The stress levels were at an all time low as Ruffian scooted along, but it was to change in an instant. The fear of rig failure cursed through us after we found an errant split ring, innocently sitting on the deck, minding its own business. Where had it come from? What was it holding up? Where was the pin it came from? Was something terrible about to happen?

We searched the decks, looked at the mast, tested the rigging, played with the sheets and nowhere could we see where the ring had come from. We were sailing on tenterhooks, waiting for the catastrophic to happen.

Finally relief flowed over us as high up on the mainsail we spied something was amiss. The ring had simple ‘fallen off’ a batten luff box; the mast wasn’t going to fall down; nothing horrible was going to happen. Within minutes the main was down and back up again and everything was fixed; we could once again breath.

After 8 days at sea we were finally nearing the Spanish coastline and we were all set for a happy daylight entry. Just what we always hope for. This time it was going to be a bit different. The kite had been taken down as the breeze was up and we felt in all this wind and the swell that came with it the entrance would be untenable. A cunning plan then started to form.

The wind was set to drop at dusk and at sunset the wind always peters out on this coastline. We were going to slow down and try to make an entry just as the sun set. Not our usual approach.

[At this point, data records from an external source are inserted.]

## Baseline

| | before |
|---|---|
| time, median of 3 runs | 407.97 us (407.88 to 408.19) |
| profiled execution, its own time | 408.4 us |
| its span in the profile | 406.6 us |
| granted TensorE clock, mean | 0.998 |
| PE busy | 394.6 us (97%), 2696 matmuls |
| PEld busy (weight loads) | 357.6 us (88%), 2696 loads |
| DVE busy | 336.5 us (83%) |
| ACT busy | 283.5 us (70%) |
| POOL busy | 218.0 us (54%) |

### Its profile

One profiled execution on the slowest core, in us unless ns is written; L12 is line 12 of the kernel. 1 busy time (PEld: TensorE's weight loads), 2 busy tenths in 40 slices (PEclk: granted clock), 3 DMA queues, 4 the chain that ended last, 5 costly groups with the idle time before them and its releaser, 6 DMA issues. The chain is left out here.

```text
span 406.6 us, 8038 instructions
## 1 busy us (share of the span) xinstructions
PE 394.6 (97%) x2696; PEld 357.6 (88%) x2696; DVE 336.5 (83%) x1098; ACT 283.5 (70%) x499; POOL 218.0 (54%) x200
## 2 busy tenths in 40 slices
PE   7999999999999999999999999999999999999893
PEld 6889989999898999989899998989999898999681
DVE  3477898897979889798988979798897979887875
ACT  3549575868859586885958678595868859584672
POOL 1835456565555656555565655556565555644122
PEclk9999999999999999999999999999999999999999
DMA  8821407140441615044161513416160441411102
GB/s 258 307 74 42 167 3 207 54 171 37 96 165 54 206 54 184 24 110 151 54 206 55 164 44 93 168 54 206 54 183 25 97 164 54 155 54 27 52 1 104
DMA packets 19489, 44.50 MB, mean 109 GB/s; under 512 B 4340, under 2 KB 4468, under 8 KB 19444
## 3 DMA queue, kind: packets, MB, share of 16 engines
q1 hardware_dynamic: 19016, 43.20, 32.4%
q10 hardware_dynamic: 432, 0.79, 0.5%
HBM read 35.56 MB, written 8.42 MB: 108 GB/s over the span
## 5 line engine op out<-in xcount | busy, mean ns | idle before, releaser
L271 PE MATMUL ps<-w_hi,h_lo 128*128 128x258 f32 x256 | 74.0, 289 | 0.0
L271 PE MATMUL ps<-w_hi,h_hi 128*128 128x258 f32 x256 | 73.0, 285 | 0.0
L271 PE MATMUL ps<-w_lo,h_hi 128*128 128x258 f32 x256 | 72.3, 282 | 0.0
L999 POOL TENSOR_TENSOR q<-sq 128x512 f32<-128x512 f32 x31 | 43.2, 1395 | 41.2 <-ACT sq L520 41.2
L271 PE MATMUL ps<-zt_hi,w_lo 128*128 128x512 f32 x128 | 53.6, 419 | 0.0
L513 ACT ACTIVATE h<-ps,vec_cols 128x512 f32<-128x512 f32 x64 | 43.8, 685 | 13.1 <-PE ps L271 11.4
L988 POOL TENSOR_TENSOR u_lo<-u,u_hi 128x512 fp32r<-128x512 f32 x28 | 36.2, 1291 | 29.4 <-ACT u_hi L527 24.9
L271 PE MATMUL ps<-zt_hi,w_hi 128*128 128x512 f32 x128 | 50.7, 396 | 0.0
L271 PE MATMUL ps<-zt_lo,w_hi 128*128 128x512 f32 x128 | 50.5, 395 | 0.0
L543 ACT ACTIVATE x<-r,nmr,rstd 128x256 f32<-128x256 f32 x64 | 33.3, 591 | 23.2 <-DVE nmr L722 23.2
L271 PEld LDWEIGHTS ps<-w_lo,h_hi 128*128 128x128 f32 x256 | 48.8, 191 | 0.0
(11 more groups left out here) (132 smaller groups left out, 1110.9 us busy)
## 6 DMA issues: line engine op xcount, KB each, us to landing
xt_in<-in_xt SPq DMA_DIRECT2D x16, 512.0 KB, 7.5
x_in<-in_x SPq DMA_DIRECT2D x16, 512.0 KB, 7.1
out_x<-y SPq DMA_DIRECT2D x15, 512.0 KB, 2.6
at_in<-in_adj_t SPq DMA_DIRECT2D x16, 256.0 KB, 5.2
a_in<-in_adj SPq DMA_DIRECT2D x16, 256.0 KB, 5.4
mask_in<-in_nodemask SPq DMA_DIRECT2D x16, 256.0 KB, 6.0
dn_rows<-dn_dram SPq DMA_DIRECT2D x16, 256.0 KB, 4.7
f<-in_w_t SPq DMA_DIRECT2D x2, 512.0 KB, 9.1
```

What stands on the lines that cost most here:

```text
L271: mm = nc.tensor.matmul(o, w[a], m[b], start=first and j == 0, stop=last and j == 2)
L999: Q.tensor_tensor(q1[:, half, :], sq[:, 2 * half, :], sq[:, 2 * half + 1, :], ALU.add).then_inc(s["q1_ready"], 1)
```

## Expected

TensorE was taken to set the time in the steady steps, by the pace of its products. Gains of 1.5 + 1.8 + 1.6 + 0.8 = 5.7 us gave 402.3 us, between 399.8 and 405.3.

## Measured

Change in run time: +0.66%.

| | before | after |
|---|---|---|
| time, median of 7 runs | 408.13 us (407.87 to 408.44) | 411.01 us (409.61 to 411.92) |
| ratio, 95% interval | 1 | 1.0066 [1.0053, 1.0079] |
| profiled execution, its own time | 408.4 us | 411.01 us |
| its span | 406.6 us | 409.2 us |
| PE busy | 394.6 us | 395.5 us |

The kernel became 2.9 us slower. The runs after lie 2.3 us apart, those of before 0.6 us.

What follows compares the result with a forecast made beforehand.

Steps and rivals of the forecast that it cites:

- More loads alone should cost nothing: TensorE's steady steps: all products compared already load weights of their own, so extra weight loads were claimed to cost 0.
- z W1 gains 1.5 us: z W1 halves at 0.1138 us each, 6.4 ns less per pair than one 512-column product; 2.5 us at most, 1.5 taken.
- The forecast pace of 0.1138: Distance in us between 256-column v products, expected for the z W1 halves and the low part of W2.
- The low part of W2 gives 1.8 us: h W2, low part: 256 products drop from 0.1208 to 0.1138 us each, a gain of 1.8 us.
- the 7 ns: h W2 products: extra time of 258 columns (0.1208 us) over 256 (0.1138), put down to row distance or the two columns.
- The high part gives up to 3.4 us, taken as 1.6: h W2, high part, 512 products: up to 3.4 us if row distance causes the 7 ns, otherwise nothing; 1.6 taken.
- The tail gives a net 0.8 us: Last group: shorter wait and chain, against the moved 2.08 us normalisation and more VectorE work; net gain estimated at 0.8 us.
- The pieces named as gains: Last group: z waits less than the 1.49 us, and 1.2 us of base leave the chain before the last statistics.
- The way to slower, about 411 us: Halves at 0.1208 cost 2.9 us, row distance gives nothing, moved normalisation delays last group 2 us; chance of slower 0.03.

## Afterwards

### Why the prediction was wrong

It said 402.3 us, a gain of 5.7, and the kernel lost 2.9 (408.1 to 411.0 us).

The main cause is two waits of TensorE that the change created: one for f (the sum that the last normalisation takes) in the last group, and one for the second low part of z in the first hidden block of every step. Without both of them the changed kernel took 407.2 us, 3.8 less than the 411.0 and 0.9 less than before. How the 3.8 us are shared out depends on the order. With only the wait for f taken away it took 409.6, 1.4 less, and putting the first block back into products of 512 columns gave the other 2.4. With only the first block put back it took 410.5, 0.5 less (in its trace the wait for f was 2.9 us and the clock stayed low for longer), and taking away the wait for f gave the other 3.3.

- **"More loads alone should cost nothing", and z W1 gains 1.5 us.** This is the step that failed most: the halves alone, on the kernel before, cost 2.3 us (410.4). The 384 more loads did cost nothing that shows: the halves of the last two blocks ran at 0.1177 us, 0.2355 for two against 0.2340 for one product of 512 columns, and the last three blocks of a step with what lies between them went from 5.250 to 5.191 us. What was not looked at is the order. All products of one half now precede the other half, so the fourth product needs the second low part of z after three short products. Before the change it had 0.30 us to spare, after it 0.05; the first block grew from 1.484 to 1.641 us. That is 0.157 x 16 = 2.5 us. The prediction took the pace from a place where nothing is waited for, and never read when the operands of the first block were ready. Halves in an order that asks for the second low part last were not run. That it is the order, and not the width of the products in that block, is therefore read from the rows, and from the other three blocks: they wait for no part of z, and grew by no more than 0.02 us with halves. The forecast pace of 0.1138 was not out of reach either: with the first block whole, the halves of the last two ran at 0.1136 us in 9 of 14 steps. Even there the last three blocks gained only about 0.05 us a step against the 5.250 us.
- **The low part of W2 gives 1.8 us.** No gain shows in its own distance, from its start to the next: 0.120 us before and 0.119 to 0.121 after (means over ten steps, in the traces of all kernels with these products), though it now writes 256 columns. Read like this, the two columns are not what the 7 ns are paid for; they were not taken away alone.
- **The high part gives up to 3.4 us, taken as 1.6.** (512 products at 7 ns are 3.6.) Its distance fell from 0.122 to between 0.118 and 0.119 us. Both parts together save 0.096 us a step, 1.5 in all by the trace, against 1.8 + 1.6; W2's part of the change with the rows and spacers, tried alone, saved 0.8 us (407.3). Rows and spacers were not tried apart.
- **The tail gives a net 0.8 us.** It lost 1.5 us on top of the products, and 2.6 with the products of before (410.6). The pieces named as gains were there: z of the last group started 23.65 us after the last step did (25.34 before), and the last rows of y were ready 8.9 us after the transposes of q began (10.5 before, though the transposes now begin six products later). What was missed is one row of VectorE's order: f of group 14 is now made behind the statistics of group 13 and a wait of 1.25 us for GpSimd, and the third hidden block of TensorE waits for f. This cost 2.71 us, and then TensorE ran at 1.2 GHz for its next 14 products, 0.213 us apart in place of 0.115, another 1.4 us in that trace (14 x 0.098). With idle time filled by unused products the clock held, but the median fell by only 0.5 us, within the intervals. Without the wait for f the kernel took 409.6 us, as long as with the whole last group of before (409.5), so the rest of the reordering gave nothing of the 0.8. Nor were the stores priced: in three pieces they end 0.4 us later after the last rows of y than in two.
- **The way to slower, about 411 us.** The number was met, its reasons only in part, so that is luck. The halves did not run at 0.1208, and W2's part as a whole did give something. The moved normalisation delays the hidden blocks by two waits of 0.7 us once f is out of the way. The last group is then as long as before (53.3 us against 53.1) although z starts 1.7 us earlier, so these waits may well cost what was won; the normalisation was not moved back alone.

Right on cue, with the sun kissing the horizon and bathing the high rocks in a glowing light we turned into the ria. The smell of eucalyptus trees washed over us, the flat waters of the ria welcomed us and once again Ruffian had transported us across an ocean, but this time with a lot of twists and turns.

Goodbye Azores. You’ve been pretty amazing.


And so the kite goes up.


With Iain ‘dancing’ at the front of the boat.


And it stays up.


As the sun goes down.


While we read book after book after book.


Oh no. Someone had stolen the middle of our cake.


And the kite still stays up.


Hmmm. Tea and cake. We’re so English.


Uh oh. The aftermath of finding a split ring on the deck.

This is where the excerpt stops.